Она погладила его по волосам, легко. Без нажима. Почти по-доброму. И он не сопротивлялся. Просто рыдал — изнутри. Без звука.
⸻
Чуть позже, когда он немного пришёл в себя, врач покинула палату, оставив его одного. И он сразу услышал шаги. Глухие, тяжёлые. Шум голосов в коридоре. Знакомые.
— Он здесь? — голос отца. Грубый, бесчувственный.
— Мы не будем долго, — добавила мать.
Дверь открылась.
Их лица были как всегда. Отец — каменный. Мать — равнодушная. Они стояли напротив него, не садясь, будто он был грязью, которую они не хотели задеть.
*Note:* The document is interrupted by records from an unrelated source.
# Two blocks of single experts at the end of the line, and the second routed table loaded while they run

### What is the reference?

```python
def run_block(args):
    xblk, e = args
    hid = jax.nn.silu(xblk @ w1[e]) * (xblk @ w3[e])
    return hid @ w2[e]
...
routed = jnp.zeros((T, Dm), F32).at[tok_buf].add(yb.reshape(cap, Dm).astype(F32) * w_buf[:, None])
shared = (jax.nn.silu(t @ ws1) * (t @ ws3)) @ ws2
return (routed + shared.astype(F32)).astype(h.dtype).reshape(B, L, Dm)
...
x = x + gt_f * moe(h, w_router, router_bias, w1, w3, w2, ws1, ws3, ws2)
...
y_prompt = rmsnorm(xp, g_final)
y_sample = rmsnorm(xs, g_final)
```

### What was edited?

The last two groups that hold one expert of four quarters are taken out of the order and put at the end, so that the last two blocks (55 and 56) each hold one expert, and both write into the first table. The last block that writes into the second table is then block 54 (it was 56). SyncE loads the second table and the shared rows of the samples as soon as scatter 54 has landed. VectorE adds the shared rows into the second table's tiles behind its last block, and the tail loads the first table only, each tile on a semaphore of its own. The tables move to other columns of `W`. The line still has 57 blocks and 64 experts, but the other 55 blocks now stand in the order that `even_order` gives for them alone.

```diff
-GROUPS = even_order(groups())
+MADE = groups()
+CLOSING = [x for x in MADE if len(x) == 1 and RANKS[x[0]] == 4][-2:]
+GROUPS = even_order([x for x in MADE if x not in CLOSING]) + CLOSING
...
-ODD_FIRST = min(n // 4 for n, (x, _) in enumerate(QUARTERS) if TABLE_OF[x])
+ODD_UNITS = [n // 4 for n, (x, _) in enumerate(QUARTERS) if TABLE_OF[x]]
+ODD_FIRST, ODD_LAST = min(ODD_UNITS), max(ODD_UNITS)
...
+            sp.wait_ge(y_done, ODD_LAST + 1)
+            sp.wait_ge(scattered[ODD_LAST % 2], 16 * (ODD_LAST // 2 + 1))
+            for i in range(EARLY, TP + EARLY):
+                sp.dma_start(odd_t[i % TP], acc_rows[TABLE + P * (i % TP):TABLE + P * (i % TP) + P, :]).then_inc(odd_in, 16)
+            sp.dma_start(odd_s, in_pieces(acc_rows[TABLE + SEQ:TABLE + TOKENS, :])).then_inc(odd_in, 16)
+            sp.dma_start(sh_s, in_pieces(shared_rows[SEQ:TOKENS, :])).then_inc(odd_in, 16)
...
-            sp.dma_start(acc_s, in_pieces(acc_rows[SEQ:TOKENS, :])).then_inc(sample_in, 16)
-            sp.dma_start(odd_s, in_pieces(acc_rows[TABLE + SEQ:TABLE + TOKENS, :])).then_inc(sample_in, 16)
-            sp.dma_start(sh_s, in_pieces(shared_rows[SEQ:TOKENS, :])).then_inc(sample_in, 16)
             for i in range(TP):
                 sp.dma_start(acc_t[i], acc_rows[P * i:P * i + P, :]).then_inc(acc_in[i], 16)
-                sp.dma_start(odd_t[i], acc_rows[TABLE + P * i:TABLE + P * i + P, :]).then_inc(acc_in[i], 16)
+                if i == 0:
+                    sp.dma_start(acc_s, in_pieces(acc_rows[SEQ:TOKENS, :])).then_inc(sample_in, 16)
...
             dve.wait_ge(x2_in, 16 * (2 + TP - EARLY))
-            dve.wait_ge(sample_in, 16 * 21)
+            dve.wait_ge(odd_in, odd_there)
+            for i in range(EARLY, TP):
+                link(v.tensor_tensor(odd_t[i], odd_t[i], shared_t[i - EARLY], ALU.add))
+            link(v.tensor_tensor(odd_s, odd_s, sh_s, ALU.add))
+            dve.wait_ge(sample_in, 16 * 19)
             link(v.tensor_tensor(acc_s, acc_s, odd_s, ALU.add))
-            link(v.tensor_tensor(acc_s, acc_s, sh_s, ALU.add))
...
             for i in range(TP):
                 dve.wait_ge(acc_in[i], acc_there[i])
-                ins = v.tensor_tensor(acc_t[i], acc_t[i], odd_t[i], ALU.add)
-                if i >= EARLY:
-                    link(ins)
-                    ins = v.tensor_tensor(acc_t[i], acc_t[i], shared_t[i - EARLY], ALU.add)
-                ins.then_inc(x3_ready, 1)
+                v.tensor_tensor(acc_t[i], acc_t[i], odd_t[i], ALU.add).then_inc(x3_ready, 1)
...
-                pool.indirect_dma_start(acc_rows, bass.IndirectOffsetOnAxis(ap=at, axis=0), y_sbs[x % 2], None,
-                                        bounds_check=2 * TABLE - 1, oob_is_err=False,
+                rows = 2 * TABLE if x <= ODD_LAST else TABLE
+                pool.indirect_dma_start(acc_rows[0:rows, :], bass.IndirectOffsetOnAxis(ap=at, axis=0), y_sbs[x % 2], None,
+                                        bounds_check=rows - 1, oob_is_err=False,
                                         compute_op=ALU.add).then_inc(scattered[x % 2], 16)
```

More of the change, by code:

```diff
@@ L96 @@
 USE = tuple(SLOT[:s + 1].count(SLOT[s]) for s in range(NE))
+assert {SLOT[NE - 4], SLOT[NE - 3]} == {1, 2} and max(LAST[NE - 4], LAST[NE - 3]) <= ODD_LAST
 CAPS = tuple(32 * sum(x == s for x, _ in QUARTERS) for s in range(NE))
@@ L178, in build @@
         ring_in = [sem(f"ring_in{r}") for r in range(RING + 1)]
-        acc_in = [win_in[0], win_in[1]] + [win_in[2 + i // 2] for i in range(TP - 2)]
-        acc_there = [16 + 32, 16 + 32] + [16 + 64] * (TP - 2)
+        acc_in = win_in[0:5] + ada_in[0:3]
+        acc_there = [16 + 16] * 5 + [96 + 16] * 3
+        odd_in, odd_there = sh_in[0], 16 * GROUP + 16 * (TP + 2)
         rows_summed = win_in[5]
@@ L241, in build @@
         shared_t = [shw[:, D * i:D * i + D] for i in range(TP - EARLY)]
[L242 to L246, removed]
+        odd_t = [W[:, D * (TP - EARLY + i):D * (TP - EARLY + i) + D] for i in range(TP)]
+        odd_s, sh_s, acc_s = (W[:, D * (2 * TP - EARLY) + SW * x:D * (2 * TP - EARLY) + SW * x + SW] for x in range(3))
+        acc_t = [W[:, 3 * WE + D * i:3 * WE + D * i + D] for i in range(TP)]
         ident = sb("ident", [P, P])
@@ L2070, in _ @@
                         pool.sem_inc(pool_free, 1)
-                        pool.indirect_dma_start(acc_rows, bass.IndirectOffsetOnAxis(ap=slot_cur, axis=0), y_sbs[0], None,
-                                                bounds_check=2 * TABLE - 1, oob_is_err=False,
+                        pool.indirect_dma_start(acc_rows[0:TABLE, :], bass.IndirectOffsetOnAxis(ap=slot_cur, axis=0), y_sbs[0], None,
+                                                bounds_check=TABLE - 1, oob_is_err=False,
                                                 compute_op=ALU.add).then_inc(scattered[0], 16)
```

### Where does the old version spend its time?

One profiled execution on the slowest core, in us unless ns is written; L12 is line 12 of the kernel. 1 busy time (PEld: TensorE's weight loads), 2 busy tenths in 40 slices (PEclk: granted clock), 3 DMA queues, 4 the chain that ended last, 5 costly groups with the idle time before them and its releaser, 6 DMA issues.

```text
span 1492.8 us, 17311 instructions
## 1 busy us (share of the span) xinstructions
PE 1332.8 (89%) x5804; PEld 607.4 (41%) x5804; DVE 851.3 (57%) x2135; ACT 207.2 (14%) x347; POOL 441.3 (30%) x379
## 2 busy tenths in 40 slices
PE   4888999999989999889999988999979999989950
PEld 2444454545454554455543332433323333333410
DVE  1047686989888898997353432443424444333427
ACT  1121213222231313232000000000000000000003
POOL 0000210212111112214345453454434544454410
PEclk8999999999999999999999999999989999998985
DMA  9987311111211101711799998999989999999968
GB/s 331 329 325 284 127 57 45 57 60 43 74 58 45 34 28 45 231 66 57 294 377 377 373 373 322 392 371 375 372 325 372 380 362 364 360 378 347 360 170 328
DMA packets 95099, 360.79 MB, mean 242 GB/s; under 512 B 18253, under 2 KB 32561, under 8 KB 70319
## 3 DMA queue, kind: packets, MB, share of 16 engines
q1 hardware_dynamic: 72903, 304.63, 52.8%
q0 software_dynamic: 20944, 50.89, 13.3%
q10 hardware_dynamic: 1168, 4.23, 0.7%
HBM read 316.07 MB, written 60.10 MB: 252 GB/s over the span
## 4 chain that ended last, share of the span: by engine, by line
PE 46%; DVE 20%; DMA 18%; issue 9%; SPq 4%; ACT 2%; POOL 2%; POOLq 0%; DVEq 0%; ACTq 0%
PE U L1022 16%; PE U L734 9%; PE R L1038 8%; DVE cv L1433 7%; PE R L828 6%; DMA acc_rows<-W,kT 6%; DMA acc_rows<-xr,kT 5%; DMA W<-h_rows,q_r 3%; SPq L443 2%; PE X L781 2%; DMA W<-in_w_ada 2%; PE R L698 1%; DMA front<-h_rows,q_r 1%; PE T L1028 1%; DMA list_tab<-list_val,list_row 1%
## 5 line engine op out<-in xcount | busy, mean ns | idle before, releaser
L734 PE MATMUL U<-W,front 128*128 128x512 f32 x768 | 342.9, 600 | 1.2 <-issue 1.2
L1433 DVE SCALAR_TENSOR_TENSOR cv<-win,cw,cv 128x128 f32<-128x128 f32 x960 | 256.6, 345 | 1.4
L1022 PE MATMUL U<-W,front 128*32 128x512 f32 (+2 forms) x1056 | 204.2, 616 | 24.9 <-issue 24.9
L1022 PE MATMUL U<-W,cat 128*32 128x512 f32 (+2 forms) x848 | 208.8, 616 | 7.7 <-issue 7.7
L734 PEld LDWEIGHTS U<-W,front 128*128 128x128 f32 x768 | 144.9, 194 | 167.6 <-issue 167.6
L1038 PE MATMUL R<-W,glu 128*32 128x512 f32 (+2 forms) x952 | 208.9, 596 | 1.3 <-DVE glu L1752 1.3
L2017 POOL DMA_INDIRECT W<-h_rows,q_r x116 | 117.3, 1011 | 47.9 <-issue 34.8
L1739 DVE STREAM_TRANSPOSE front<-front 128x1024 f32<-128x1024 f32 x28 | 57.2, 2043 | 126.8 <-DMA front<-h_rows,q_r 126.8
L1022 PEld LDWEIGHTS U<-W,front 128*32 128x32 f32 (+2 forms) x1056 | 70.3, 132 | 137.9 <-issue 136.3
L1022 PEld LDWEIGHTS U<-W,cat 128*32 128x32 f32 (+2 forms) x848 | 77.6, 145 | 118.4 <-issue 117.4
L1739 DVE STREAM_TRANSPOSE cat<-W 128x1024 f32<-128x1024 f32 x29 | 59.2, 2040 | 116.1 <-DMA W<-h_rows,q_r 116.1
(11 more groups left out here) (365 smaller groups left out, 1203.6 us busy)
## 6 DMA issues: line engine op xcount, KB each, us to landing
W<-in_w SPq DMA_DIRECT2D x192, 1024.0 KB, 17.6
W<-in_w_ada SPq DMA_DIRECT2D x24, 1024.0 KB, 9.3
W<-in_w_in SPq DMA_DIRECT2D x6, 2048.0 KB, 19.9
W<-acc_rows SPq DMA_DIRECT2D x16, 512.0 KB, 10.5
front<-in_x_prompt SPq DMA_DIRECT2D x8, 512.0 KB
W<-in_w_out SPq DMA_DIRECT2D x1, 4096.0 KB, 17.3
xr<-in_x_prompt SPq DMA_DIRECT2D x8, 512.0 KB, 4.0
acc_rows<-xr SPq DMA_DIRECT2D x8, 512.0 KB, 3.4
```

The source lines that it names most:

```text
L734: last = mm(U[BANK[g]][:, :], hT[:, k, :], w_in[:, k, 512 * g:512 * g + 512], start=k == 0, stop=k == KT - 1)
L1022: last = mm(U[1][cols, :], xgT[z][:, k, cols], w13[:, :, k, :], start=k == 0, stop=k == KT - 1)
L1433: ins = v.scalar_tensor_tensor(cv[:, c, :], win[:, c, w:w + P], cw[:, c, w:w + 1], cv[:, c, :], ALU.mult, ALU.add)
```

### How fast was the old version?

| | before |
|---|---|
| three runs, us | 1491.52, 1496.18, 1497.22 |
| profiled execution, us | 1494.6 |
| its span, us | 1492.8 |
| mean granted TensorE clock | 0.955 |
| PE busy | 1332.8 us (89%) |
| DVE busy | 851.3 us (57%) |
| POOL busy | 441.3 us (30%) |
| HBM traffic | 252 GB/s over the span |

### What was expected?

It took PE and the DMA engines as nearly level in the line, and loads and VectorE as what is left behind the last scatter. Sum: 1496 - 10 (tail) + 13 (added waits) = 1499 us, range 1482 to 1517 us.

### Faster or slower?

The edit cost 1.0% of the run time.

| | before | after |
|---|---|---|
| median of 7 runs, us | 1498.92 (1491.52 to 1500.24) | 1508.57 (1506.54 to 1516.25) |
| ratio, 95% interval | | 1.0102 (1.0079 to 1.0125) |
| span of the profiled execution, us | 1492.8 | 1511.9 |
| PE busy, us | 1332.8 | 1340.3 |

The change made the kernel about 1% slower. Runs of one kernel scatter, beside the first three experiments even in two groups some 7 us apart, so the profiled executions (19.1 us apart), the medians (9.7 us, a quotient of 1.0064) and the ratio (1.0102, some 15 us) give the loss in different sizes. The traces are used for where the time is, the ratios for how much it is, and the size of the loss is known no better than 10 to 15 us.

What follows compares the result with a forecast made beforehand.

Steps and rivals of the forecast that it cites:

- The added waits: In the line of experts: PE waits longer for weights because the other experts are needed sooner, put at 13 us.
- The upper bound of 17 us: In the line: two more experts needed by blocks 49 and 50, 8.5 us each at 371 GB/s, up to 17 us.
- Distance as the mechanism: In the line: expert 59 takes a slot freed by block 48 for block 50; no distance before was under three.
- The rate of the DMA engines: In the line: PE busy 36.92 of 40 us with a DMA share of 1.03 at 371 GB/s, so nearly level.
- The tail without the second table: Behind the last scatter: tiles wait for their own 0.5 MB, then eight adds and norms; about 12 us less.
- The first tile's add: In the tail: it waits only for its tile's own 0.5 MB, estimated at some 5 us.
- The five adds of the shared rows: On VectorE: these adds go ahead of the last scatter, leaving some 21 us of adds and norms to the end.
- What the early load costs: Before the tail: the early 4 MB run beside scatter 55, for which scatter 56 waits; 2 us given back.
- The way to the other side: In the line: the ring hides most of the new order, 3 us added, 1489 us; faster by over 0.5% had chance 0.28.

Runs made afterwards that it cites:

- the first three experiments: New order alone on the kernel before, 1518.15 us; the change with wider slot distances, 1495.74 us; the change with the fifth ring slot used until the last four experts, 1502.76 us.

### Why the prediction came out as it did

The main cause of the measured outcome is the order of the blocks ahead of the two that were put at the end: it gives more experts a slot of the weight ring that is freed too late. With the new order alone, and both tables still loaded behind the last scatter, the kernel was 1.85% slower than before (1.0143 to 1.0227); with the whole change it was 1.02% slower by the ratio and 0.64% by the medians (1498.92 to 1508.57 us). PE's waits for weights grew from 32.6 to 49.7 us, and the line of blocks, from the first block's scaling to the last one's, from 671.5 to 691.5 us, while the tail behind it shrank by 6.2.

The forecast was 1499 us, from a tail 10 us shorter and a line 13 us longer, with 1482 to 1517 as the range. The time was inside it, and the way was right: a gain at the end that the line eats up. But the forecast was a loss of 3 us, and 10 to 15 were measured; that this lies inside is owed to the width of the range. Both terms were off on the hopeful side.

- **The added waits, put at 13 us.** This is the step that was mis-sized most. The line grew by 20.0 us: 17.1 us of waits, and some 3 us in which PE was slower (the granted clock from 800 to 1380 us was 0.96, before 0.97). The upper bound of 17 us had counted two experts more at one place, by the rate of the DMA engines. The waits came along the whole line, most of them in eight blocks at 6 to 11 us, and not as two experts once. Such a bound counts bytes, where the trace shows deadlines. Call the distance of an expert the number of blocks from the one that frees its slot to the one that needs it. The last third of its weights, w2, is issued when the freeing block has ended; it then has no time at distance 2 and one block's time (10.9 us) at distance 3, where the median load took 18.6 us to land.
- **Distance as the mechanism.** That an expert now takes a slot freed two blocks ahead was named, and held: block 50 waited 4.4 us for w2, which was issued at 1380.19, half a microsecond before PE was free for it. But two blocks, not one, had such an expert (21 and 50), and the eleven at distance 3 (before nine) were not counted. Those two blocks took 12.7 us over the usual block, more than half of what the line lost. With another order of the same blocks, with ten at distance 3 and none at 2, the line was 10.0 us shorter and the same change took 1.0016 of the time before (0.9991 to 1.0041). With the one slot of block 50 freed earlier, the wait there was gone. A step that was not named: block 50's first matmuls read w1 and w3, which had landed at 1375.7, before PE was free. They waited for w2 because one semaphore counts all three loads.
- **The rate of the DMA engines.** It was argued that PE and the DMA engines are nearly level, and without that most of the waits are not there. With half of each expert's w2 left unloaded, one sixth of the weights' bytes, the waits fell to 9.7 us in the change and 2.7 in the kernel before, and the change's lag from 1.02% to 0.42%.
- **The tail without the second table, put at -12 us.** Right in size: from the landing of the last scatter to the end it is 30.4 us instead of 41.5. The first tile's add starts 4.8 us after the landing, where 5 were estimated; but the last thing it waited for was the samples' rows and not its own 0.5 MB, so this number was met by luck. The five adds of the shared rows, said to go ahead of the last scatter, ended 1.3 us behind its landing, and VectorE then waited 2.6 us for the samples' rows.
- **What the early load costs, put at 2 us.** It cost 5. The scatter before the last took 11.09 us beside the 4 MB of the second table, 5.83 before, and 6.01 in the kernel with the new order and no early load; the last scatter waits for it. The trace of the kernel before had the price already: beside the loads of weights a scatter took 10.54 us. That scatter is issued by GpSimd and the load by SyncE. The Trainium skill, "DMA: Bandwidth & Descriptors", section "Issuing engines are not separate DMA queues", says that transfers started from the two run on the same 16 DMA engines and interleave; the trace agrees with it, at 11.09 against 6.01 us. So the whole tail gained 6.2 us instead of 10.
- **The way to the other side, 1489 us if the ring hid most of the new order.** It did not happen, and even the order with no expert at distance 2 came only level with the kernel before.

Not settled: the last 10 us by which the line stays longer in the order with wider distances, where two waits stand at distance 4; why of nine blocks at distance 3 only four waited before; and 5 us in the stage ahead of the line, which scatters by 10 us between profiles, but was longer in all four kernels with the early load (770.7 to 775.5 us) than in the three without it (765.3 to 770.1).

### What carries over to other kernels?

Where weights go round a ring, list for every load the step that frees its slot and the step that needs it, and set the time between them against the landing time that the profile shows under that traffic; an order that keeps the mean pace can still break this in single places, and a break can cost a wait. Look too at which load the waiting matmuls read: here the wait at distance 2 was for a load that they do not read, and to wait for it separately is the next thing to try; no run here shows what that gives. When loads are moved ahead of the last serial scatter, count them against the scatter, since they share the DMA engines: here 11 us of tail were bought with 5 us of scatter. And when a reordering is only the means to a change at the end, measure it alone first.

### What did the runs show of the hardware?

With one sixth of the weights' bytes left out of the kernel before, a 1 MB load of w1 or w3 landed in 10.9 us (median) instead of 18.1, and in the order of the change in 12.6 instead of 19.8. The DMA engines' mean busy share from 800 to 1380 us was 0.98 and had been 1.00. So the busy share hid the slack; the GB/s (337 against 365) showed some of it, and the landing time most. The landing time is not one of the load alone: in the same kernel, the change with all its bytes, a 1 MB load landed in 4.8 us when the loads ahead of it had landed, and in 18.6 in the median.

— Беременность — это не оправдание для слабости, — начала мать. — Мы надеемся, ты, наконец, начнёшь вести себя, как подобает.
— У тебя есть обязанность, — прорычал отец. — Ты должен родить здорового наследника. Без истерик. Без жалоб.
Тэхён смотрел в стену. Не шевелился. Не моргал.
— Это твой шанс хоть как-то исправить то, что ты разрушил, — бросила мать. — Ты всегда был позором. Не стань ещё и обузой.
И с этими словами они вышли, оставив после себя только запах духов и холода.
⸻
Когда всё стихло, он медленно лёг на бок, обхватив живот руками.
Шесть недель. Слишком поздно, чтобы всё отменить. Слишком рано, чтобы надеяться.
Он чувствовал себя клеткой. Колбой. Тюрьмой для чего-то, что должно расти. Жизнь — в теле, которое уже умерло. Всё в нём кричало. Он не хотел. Не мог. Не должен был.
И всё же — внутри уже билось чужое сердце.